Dataset entries:
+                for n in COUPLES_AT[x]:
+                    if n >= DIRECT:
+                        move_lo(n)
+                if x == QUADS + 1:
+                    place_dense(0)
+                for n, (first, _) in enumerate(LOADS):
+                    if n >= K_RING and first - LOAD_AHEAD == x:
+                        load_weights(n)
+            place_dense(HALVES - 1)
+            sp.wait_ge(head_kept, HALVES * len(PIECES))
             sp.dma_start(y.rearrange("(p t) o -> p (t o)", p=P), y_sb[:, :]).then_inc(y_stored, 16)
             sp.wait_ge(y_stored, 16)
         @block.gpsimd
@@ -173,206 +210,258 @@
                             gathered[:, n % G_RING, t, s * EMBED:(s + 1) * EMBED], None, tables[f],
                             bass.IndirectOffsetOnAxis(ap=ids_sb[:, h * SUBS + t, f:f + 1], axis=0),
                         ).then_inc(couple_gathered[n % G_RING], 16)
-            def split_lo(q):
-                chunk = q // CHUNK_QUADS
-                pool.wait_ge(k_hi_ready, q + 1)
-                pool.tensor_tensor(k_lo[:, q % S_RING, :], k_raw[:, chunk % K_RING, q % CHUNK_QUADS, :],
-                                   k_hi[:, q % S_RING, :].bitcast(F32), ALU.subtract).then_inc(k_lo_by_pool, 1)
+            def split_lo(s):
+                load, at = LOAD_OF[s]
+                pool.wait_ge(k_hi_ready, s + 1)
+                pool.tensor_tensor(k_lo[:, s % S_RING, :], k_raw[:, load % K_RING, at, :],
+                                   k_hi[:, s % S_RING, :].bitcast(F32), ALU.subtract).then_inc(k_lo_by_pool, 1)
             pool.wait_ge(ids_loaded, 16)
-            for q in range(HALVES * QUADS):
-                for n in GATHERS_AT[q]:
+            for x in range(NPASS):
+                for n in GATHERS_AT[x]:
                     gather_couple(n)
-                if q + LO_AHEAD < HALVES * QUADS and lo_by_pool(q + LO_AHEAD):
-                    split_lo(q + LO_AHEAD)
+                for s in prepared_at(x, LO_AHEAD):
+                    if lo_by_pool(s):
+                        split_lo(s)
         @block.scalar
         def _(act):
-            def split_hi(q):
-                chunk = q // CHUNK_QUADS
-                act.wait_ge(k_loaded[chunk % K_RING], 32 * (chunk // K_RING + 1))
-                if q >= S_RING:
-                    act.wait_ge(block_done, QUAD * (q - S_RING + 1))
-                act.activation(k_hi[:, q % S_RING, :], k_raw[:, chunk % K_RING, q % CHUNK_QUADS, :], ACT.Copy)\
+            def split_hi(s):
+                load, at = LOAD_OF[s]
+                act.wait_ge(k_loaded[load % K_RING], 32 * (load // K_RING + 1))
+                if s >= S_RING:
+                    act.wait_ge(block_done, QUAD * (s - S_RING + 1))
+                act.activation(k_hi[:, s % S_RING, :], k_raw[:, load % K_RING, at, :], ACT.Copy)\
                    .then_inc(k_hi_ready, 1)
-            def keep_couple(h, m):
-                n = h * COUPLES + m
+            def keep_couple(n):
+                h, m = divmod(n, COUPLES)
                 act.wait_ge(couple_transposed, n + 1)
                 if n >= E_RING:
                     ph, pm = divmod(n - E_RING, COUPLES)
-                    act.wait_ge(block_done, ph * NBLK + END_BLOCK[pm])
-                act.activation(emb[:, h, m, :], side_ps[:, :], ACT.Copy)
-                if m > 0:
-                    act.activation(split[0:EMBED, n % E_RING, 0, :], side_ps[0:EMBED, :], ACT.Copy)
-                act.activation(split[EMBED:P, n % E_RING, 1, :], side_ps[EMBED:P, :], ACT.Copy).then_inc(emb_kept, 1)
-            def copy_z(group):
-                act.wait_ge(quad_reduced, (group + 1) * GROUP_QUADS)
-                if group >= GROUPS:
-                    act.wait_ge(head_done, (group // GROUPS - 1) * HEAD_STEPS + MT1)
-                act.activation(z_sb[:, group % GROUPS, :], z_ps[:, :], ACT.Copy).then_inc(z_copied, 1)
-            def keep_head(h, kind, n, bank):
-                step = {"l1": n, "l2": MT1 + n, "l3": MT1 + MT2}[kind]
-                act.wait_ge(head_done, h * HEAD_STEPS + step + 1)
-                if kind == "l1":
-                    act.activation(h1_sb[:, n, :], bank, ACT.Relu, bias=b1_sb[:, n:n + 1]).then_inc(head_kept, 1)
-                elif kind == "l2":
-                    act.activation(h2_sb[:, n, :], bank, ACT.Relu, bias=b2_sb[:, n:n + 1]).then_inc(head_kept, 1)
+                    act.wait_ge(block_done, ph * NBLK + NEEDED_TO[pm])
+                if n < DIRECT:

→ What this task involves: Produce an exact copy of every entry above.

→ Result below:
+                for n in COUPLES_AT[x]:
+                    if n >= DIRECT:
+                        move_lo(n)
+                if x == QUADS + 1:
+                    place_dense(0)
+                for n, (first, _) in enumerate(LOADS):
+                    if n >= K_RING and first - LOAD_AHEAD == x:
+                        load_weights(n)
+            place_dense(HALVES - 1)
+            sp.wait_ge(head_kept, HALVES * len(PIECES))
             sp.dma_start(y.rearrange("(p t) o -> p (t o)", p=P), y_sb[:, :]).then_inc(y_stored, 16)
             sp.wait_ge(y_stored, 16)
         @block.gpsimd
@@ -173,206 +210,258 @@
                             gathered[:, n % G_RING, t, s * EMBED:(s + 1) * EMBED], None, tables[f],
                             bass.IndirectOffsetOnAxis(ap=ids_sb[:, h * SUBS + t, f:f + 1], axis=0),
                         ).then_inc(couple_gathered[n % G_RING], 16)
-            def split_lo(q):
-                chunk = q // CHUNK_QUADS
-                pool.wait_ge(k_hi_ready, q + 1)
-                pool.tensor_tensor(k_lo[:, q % S_RING, :], k_raw[:, chunk % K_RING, q % CHUNK_QUADS, :],
-                                   k_hi[:, q % S_RING, :].bitcast(F32), ALU.subtract).then_inc(k_lo_by_pool, 1)
+            def split_lo(s):
+                load, at = LOAD_OF[s]
+                pool.wait_ge(k_hi_ready, s + 1)
+                pool.tensor_tensor(k_lo[:, s % S_RING, :], k_raw[:, load % K_RING, at, :],
+                                   k_hi[:, s % S_RING, :].bitcast(F32), ALU.subtract).then_inc(k_lo_by_pool, 1)
             pool.wait_ge(ids_loaded, 16)
-            for q in range(HALVES * QUADS):
-                for n in GATHERS_AT[q]:
+            for x in range(NPASS):
+                for n in GATHERS_AT[x]:
                     gather_couple(n)
-                if q + LO_AHEAD < HALVES * QUADS and lo_by_pool(q + LO_AHEAD):
-                    split_lo(q + LO_AHEAD)
+                for s in prepared_at(x, LO_AHEAD):
+                    if lo_by_pool(s):
+                        split_lo(s)
         @block.scalar
         def _(act):
-            def split_hi(q):
-                chunk = q // CHUNK_QUADS
-                act.wait_ge(k_loaded[chunk % K_RING], 32 * (chunk // K_RING + 1))
-                if q >= S_RING:
-                    act.wait_ge(block_done, QUAD * (q - S_RING + 1))
-                act.activation(k_hi[:, q % S_RING, :], k_raw[:, chunk % K_RING, q % CHUNK_QUADS, :], ACT.Copy)\
+            def split_hi(s):
+                load, at = LOAD_OF[s]
+                act.wait_ge(k_loaded[load % K_RING], 32 * (load // K_RING + 1))
+                if s >= S_RING:
+                    act.wait_ge(block_done, QUAD * (s - S_RING + 1))
+                act.activation(k_hi[:, s % S_RING, :], k_raw[:, load % K_RING, at, :], ACT.Copy)\
                    .then_inc(k_hi_ready, 1)
-            def keep_couple(h, m):
-                n = h * COUPLES + m
+            def keep_couple(n):
+                h, m = divmod(n, COUPLES)
                 act.wait_ge(couple_transposed, n + 1)
                 if n >= E_RING:
                     ph, pm = divmod(n - E_RING, COUPLES)
-                    act.wait_ge(block_done, ph * NBLK + END_BLOCK[pm])
-                act.activation(emb[:, h, m, :], side_ps[:, :], ACT.Copy)
-                if m > 0:
-                    act.activation(split[0:EMBED, n % E_RING, 0, :], side_ps[0:EMBED, :], ACT.Copy)
-                act.activation(split[EMBED:P, n % E_RING, 1, :], side_ps[EMBED:P, :], ACT.Copy).then_inc(emb_kept, 1)
-            def copy_z(group):
-                act.wait_ge(quad_reduced, (group + 1) * GROUP_QUADS)
-                if group >= GROUPS:
-                    act.wait_ge(head_done, (group // GROUPS - 1) * HEAD_STEPS + MT1)
-                act.activation(z_sb[:, group % GROUPS, :], z_ps[:, :], ACT.Copy).then_inc(z_copied, 1)
-            def keep_head(h, kind, n, bank):
-                step = {"l1": n, "l2": MT1 + n, "l3": MT1 + MT2}[kind]
-                act.wait_ge(head_done, h * HEAD_STEPS + step + 1)
-                if kind == "l1":
-                    act.activation(h1_sb[:, n, :], bank, ACT.Relu, bias=b1_sb[:, n:n + 1]).then_inc(head_kept, 1)
-                elif kind == "l2":
-                    act.activation(h2_sb[:, n, :], bank, ACT.Relu, bias=b2_sb[:, n:n + 1]).then_inc(head_kept, 1)
+                    act.wait_ge(block_done, ph * NBLK + NEEDED_TO[pm])
+                if n < DIRECT:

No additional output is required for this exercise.